Gymnoloma atomaria

Scientific classification
- Kingdom: Animalia
- Phylum: Arthropoda
- Clade: Pancrustacea
- Class: Insecta
- Order: Coleoptera
- Suborder: Polyphaga
- Infraorder: Scarabaeiformia
- Family: Scarabaeidae
- Genus: Gymnoloma
- Species: G. atomaria
- Binomial name: Gymnoloma atomaria (Fabricius, 1781)
- Synonyms: Melolontha atomaria Fabricius, 1781;

= Gymnoloma atomaria =

- Genus: Gymnoloma
- Species: atomaria
- Authority: (Fabricius, 1781)
- Synonyms: Melolontha atomaria Fabricius, 1781

Species of beetle

Gymnoloma atomaria is a species of beetle of the family Scarabaeidae. It is found in South Africa (Western Cape).

== Description ==
Adults reach a length of about 7-7.5 mm.
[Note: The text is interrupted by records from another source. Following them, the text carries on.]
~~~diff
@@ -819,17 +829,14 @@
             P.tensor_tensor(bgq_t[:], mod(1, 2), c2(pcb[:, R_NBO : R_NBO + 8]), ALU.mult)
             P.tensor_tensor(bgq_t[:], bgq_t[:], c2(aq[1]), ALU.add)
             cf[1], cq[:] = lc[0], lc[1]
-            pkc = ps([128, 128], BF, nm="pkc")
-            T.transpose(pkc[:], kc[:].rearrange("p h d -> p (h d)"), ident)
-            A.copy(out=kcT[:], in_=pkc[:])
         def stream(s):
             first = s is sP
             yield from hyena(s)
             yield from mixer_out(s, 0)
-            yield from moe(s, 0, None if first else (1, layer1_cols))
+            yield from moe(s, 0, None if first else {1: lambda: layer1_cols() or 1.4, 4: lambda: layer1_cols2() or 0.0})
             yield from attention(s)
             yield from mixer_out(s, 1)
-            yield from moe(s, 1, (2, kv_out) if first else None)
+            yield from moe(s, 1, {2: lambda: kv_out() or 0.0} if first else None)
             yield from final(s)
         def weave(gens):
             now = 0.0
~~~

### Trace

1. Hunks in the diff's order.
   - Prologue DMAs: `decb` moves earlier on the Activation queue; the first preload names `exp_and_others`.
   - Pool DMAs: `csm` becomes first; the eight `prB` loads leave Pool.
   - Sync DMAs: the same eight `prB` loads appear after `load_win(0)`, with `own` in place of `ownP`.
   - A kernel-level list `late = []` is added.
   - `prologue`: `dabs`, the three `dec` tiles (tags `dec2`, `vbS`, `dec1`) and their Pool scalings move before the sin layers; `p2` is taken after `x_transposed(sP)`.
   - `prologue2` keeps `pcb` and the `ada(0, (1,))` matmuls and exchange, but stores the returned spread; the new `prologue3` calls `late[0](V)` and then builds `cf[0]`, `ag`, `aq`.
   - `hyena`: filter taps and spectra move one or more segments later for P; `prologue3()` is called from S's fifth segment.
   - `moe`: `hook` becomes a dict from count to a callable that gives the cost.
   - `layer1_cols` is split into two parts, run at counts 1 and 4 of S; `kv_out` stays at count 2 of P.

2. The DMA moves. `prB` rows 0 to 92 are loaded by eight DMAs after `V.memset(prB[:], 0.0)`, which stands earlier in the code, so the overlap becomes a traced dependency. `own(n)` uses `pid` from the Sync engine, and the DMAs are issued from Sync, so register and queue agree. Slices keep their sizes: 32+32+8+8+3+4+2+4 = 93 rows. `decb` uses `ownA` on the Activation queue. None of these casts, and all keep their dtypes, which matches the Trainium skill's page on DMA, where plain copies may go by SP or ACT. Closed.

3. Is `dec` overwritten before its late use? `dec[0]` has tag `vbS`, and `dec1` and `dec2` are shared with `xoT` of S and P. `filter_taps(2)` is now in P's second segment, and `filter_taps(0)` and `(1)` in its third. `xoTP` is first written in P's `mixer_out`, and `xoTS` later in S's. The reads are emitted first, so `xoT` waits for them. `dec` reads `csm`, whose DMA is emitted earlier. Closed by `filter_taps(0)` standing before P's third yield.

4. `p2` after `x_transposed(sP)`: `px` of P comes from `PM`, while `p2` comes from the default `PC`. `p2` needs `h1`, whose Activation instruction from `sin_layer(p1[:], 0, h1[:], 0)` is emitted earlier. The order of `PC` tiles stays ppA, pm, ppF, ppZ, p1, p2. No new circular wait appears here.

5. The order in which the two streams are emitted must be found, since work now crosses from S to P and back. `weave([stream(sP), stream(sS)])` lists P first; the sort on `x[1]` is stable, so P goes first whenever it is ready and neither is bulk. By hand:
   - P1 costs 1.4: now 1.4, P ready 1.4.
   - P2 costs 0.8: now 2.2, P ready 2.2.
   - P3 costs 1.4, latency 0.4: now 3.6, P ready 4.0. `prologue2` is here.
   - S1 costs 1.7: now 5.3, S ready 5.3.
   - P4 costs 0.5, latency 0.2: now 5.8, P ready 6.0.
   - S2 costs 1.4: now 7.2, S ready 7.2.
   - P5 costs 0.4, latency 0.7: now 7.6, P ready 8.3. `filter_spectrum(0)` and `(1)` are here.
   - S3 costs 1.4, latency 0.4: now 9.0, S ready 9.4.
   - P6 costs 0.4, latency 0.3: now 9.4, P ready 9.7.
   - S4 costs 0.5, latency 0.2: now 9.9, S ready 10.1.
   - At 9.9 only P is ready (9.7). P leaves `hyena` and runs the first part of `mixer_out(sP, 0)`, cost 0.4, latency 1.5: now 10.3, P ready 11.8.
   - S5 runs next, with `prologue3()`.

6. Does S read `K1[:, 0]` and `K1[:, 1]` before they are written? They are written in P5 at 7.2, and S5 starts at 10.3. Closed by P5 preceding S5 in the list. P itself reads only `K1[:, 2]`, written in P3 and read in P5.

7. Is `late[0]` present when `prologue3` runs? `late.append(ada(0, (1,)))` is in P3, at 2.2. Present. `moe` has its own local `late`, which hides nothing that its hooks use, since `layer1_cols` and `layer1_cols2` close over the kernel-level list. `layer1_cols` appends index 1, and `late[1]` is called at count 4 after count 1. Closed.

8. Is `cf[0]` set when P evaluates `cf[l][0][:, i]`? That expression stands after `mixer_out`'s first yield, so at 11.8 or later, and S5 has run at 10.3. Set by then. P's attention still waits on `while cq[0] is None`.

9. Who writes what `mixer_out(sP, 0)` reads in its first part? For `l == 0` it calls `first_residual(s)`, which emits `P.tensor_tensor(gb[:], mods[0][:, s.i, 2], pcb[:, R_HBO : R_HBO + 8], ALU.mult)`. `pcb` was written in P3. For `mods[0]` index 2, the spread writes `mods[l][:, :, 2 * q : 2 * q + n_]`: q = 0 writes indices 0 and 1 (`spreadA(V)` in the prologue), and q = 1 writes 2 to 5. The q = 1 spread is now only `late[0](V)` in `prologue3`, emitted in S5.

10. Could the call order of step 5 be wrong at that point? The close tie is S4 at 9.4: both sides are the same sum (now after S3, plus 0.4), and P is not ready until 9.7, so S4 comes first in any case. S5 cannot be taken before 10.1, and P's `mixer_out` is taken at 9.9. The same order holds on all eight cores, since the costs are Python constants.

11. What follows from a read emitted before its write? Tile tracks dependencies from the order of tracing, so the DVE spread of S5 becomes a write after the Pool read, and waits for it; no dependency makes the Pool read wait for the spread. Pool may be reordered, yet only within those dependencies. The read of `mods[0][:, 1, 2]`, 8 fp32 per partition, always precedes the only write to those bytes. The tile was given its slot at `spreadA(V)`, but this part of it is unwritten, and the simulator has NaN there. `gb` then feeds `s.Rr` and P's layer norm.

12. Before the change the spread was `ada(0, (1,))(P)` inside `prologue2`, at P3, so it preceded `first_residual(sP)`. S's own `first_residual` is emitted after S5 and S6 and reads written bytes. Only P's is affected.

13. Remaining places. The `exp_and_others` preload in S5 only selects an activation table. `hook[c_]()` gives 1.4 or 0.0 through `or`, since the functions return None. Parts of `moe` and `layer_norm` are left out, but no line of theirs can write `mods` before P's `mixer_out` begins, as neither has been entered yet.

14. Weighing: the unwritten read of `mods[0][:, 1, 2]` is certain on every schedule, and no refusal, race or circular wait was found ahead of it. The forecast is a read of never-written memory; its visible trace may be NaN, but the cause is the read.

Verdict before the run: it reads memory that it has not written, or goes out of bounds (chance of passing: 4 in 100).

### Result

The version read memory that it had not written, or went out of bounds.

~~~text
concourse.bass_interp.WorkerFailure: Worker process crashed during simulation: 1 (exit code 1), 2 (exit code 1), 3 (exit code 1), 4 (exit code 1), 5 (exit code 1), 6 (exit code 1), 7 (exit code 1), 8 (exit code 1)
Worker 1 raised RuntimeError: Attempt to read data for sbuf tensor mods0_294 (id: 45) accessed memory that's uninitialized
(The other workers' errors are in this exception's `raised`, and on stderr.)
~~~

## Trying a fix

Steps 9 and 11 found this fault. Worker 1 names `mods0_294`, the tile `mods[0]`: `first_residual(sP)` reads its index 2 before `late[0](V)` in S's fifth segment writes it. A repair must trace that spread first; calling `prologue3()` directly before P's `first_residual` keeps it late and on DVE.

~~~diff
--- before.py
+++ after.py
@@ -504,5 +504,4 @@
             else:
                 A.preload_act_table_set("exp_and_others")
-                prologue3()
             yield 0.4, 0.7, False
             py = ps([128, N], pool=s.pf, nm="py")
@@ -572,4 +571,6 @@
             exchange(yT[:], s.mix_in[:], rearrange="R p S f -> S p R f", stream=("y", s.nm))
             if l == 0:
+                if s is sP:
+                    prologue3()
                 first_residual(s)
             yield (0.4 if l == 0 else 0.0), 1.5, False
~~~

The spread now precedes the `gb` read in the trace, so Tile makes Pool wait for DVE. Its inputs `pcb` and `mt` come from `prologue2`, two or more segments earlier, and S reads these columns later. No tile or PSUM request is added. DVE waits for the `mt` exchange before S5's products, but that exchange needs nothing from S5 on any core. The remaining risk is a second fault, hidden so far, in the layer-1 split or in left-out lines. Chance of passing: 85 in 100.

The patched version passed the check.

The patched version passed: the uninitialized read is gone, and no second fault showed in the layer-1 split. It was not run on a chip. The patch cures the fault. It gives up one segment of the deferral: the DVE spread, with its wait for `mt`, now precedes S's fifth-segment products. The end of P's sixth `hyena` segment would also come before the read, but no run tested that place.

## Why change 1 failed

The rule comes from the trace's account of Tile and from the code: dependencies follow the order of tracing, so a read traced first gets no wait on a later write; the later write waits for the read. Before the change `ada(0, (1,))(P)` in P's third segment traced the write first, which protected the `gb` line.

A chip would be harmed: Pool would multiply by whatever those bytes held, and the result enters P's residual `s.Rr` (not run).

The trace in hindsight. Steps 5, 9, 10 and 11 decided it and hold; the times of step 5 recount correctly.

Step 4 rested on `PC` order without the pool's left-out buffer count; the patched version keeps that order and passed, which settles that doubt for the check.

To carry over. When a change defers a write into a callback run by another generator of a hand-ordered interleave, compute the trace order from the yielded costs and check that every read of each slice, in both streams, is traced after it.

Males are black, with the elytra light chocolate-brown, sprinkled with very numerous minute white scales and having on the outer margins of the pronotum three patches of denser white scales that are somewhat connected. The pygidium, sides of the abdomen, and pectus are very densely scaly, with the scales white. Females are similar to males, but with the scales distinctly flavescent or yellow.